Genre
Comedy of Manners
Language
English
Setting and Context
Restoration England
Narrator and Point of View
N/A
Tone and Mood
Satirical
Protagonist and Antagonist
N/A
Major Conflict
Mirabell wants to marry Ms. Millamant, but her aunt Lady Wishfort hates Mirabell for a past offense and holds power over Ms. Millamant's inheritance.
Climax
Mr. Fainall attempts to use the exposure of Mirabell's scheme and prior relationship with Mrs. Fainall as leverage to get all of Lady Wishfort's money, but Mirabell and Ms. Millamant foil his plan.
Foreshadowing
Ms. Marwood overhearing Foible's conversation with Mrs. Fainall regarding Mirabell's scheme and promising aloud to write Lady Wishfort a letter to be delivered at a later time, as well as her subsequently creating her own scheme with Mr. Fainall, foreshadows and directly leads to the play's climax.
Understatement
N/A
Allusions
Countless references to poems and novels are made in the play, most prominently to an untitled poem by Sir John Suckling, "The Story of Phoebus and Daphne, Applied" by Edmund Waller, and Don Quixote, less directly, at multiple places in the play.
Imagery
Imagery-full similes and metaphors are employed to create bright and witty dialogue throughout the play.

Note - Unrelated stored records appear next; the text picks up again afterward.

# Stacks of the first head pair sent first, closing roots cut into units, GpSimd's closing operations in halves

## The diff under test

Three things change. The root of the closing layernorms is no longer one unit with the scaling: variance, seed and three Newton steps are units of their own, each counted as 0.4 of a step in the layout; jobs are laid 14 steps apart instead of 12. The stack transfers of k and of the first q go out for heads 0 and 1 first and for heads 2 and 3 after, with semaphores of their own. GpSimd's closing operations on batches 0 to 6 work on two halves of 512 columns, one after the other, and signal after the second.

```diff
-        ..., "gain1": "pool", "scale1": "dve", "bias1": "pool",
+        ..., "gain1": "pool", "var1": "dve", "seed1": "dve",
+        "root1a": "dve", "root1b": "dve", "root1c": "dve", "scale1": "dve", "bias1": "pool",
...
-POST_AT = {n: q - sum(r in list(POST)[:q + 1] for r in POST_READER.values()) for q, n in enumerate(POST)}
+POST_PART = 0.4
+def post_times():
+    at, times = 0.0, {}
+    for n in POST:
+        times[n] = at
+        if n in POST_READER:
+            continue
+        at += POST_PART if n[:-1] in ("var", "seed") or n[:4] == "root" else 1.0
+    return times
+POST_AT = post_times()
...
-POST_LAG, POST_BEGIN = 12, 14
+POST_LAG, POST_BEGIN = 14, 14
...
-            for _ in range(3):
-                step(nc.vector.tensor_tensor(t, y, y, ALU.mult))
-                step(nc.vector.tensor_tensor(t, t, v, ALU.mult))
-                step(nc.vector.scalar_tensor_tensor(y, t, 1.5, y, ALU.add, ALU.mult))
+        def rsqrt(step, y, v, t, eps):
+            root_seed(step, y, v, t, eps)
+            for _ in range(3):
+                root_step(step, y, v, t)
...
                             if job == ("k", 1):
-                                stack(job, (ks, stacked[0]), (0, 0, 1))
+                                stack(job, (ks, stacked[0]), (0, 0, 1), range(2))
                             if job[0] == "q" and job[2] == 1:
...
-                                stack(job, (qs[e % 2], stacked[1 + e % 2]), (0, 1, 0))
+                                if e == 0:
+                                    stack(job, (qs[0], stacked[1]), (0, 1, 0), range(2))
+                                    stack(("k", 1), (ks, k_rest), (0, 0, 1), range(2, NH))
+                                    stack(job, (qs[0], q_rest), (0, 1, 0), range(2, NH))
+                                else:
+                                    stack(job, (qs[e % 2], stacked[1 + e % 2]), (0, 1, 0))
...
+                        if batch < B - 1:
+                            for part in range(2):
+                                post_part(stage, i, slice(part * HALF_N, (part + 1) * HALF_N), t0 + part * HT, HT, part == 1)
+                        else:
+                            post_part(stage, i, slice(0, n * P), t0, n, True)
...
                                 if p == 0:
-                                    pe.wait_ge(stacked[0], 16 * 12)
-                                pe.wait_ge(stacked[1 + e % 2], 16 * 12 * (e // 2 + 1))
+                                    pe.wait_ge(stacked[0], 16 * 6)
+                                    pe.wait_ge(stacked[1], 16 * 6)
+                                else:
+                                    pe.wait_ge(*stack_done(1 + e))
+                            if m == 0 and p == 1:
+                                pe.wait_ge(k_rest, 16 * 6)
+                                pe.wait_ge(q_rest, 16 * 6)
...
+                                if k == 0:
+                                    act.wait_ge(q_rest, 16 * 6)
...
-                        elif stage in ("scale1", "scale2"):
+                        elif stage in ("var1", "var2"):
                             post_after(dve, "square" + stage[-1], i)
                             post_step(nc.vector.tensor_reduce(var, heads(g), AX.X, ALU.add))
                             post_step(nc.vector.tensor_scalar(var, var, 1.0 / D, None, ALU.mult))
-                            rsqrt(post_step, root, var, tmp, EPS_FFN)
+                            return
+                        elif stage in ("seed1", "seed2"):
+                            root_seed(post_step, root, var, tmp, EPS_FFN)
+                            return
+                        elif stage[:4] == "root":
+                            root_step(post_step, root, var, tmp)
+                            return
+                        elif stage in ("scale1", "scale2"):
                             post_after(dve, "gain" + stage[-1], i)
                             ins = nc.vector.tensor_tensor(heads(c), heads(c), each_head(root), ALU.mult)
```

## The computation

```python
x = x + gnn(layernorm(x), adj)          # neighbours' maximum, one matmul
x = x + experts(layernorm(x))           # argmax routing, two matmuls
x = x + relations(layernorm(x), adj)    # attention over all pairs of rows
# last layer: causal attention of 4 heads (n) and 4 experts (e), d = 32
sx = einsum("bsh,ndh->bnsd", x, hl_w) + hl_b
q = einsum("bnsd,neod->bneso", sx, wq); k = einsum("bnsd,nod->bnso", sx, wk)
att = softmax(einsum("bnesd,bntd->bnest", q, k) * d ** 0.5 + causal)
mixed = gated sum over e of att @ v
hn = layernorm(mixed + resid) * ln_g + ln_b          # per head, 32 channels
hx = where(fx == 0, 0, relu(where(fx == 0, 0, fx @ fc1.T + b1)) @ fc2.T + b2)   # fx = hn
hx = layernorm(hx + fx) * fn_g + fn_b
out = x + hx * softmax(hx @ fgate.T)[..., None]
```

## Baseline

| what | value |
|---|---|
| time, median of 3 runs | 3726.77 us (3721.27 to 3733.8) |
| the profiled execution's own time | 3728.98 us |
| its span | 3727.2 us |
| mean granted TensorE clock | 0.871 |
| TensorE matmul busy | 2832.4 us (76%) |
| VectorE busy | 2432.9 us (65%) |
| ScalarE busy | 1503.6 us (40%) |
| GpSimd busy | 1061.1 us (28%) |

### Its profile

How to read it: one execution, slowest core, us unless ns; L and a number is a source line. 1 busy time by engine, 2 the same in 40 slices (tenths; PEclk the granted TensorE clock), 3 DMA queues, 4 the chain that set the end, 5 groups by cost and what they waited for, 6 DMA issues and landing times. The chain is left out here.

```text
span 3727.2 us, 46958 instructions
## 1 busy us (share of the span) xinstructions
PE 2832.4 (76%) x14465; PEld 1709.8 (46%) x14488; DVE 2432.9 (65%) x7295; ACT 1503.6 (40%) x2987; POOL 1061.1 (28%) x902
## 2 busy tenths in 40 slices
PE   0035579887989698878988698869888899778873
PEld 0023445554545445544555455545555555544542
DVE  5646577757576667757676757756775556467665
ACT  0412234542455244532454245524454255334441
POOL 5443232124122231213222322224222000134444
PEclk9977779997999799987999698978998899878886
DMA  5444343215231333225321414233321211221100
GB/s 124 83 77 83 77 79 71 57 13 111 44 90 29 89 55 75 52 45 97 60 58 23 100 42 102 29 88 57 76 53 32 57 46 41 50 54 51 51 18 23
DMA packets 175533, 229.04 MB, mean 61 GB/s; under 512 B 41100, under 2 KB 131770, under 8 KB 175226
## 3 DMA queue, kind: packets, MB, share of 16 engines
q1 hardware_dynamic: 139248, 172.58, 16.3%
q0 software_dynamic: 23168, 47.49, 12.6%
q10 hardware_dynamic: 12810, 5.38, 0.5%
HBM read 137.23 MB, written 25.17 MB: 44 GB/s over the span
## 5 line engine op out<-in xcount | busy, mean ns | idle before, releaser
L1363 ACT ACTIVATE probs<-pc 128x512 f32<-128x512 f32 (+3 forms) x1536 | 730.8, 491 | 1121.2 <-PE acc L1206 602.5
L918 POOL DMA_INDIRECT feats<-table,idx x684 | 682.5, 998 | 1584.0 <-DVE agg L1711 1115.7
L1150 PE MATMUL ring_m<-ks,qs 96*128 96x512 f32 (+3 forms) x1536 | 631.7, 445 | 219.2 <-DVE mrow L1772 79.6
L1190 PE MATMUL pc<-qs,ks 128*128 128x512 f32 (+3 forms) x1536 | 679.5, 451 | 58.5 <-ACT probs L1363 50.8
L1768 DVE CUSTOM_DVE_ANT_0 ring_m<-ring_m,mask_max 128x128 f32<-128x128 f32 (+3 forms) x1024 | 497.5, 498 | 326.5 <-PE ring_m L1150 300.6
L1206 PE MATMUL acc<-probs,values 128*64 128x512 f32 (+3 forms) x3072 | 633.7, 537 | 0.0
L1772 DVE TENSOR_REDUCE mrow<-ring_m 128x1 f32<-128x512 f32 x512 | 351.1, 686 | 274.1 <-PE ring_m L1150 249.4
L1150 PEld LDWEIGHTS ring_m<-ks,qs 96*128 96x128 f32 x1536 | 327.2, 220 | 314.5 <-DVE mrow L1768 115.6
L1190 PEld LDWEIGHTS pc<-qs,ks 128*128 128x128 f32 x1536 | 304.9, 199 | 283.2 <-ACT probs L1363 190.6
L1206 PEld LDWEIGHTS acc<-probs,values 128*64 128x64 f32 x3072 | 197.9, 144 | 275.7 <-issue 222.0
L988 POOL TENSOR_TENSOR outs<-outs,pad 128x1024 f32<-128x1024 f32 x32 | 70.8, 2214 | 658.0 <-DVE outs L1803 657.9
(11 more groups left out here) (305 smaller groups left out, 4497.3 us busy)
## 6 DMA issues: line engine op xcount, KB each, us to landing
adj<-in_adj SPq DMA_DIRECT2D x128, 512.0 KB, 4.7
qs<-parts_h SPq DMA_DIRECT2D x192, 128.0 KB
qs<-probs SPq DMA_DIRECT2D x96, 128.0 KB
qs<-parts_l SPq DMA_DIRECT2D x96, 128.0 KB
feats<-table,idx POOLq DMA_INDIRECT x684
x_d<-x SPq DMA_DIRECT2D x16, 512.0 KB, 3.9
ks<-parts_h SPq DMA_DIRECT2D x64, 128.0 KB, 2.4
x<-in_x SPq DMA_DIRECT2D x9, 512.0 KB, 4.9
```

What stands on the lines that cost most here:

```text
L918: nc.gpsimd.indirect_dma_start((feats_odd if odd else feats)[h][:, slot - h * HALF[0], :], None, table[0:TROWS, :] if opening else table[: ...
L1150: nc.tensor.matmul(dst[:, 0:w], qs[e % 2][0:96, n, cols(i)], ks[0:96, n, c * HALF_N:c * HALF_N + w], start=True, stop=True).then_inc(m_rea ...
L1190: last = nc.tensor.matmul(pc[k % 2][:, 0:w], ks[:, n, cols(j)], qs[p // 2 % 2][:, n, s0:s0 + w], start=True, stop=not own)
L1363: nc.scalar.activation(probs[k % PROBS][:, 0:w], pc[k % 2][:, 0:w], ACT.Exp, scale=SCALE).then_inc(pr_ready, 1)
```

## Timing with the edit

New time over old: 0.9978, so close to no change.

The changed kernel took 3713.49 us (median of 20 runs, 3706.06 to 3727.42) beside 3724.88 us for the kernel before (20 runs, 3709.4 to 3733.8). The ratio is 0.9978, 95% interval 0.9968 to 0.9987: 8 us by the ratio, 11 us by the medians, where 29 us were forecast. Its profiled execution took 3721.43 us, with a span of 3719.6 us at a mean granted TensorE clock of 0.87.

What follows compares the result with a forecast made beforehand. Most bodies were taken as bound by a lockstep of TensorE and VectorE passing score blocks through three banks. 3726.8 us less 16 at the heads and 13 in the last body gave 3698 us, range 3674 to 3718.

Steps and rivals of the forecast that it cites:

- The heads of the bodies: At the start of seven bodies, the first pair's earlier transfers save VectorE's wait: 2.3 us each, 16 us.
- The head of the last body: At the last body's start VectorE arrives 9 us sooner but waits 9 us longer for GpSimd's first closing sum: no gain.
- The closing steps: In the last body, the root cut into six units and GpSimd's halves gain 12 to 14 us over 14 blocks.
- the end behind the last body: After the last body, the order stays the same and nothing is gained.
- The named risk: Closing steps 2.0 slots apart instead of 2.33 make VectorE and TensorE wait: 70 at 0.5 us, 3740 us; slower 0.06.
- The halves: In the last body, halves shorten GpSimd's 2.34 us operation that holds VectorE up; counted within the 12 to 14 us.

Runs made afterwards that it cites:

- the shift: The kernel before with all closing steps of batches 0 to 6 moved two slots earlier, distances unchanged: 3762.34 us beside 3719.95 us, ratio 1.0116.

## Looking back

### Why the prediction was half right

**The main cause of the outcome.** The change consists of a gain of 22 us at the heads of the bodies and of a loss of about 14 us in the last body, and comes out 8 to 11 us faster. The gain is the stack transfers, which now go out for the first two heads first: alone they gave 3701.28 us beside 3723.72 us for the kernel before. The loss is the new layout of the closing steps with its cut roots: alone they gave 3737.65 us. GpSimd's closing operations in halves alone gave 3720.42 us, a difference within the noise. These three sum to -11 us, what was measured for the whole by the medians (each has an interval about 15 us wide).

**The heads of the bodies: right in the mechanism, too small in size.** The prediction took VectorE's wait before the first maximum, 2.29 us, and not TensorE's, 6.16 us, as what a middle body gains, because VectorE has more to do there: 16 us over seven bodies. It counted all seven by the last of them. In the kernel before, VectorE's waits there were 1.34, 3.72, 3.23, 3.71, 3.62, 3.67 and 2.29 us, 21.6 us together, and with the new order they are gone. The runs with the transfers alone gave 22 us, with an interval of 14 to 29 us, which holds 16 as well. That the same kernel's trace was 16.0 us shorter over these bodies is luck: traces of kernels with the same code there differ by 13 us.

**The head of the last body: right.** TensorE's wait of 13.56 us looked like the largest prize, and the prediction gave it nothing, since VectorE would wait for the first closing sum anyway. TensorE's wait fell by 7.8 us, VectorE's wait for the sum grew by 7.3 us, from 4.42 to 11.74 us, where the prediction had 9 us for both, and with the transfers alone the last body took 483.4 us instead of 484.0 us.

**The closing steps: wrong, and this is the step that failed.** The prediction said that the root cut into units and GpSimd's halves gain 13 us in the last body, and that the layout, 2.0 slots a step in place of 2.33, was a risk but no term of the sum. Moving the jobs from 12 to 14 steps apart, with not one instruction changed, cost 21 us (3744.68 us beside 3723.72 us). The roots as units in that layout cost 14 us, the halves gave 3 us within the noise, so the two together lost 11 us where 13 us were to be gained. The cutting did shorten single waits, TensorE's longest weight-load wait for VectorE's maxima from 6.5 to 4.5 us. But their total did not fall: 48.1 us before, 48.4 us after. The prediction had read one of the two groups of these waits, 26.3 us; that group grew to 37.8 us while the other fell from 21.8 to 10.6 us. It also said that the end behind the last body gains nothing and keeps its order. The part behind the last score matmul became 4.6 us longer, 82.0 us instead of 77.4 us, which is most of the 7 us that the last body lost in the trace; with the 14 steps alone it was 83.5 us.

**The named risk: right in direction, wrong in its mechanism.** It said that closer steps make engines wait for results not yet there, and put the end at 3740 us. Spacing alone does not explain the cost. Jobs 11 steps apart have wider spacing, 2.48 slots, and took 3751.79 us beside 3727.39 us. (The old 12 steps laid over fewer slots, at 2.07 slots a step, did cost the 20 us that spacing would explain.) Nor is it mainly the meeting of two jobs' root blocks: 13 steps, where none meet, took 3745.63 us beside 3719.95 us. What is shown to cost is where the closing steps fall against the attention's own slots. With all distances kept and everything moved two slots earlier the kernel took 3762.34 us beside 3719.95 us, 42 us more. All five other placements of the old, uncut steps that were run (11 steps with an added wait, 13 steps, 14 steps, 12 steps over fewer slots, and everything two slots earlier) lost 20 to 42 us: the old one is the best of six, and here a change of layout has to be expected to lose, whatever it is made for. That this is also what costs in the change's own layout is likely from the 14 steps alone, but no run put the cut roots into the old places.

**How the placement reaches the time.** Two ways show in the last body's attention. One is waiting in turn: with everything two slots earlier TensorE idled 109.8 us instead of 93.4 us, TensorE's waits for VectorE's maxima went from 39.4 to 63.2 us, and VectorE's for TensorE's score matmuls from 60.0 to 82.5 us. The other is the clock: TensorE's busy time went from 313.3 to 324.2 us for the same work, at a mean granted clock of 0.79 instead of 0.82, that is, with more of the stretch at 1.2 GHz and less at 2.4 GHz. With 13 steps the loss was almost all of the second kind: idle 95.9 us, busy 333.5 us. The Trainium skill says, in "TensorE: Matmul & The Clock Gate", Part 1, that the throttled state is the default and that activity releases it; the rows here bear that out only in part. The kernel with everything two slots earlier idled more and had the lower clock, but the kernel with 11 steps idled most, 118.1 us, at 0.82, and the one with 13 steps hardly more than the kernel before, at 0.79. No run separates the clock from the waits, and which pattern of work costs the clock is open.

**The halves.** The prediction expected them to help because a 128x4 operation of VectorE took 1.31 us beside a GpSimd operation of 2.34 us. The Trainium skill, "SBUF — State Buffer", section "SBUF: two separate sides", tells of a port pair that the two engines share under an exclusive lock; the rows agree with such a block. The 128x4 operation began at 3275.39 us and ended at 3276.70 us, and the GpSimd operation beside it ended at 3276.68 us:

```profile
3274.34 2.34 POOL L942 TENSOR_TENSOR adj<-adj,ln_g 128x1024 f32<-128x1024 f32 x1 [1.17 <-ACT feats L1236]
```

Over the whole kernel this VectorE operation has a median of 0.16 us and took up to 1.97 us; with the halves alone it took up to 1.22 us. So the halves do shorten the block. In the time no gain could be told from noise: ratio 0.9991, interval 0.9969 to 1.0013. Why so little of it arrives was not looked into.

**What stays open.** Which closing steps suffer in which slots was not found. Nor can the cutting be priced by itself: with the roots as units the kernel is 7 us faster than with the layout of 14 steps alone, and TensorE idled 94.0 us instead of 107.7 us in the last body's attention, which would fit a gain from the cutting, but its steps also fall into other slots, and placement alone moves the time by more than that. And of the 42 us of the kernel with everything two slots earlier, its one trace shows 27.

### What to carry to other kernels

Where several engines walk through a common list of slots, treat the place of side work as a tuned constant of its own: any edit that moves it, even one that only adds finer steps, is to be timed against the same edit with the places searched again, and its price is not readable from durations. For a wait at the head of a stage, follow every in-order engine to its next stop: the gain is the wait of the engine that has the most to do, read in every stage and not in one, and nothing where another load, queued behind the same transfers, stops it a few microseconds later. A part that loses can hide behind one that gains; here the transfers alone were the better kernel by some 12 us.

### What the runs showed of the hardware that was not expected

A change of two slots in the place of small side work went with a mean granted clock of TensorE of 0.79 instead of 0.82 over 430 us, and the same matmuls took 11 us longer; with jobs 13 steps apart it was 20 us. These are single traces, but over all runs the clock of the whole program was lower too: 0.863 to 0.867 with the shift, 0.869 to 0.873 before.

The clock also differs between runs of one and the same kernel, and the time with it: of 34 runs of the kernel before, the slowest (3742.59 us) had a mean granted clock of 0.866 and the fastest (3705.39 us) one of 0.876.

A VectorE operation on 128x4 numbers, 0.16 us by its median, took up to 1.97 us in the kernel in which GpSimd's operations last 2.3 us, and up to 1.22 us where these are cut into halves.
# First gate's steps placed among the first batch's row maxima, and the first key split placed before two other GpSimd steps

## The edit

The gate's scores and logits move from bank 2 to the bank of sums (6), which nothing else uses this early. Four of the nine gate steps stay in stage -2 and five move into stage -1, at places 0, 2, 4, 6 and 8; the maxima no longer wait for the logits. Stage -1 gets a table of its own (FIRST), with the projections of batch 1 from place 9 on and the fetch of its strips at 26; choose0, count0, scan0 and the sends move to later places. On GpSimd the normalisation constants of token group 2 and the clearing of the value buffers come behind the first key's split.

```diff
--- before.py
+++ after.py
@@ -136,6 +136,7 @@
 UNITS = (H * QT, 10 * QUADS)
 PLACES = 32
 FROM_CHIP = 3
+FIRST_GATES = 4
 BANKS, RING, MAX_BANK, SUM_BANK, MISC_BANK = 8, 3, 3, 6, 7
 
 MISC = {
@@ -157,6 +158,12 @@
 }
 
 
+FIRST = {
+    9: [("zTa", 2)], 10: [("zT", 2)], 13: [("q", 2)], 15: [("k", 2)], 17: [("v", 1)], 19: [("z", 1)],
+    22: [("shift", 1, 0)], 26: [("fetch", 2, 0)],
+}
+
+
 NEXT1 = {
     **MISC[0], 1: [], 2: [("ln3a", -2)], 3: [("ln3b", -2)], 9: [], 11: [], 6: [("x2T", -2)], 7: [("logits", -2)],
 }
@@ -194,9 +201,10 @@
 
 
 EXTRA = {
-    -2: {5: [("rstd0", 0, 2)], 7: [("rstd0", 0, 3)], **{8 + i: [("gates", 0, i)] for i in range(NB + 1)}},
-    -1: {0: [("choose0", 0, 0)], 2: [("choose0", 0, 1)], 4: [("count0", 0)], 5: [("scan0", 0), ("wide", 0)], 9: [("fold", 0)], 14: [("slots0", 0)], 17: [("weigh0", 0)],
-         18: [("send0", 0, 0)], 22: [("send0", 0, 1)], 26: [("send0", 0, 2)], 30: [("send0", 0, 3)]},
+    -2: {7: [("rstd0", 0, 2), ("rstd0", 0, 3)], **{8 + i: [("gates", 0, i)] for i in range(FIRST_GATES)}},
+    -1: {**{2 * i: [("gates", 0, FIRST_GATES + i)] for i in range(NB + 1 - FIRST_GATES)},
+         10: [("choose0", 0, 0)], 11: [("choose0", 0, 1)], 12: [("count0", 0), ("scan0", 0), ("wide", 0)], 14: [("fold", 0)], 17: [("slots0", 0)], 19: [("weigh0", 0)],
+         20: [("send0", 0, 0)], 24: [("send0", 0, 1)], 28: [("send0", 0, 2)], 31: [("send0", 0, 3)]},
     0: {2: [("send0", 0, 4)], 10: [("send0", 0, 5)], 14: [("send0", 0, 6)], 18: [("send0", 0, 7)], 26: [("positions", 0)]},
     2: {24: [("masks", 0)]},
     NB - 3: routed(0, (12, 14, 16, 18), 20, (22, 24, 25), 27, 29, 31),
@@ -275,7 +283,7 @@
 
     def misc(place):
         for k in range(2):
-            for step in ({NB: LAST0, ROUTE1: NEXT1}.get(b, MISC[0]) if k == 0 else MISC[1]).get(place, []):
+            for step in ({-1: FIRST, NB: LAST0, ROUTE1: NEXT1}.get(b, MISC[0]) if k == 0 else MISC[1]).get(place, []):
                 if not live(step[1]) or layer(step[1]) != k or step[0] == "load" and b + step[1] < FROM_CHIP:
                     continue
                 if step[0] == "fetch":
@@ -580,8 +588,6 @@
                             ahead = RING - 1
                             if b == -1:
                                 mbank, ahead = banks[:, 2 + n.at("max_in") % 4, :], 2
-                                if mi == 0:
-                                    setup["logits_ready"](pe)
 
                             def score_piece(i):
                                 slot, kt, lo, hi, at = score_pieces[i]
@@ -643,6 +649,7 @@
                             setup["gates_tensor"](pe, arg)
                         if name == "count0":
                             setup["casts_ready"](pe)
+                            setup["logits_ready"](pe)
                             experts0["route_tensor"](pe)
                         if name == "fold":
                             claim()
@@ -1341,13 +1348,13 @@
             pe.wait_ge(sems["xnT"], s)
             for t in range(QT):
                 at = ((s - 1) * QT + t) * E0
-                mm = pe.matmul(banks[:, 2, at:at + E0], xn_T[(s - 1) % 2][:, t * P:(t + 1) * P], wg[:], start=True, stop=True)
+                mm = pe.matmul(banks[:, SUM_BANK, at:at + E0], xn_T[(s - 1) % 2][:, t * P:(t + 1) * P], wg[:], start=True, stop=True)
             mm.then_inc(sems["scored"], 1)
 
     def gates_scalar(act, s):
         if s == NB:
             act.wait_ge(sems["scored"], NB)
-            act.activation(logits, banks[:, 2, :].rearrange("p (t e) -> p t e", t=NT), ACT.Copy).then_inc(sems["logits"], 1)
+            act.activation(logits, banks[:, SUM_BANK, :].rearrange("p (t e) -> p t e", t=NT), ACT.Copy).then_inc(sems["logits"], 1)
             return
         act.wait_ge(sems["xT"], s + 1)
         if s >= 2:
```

Furthermore, as a visual medium, the play is full of action and emotion to create interesting visual imagery, especially with the importance of fashion and makeup to the play.
Paradox
N/A
Parallelism
The relationship of Mirabell and Ms. Millamont is paralleled and foiled by that of Fainall and Ms. Marwood, a couple less successful in society and in the play's outcome.
Personification
N/A
Use of Dramatic Devices
Metatheatricality is employed in the prologue, epilogue, and a quote discussed in the Act V summary spoken by Witwoud. Oftentimes, action will take place offstage and be discussed, adding to the theme of gossip and to the suspense of the play, as so much is rumor and hearsay.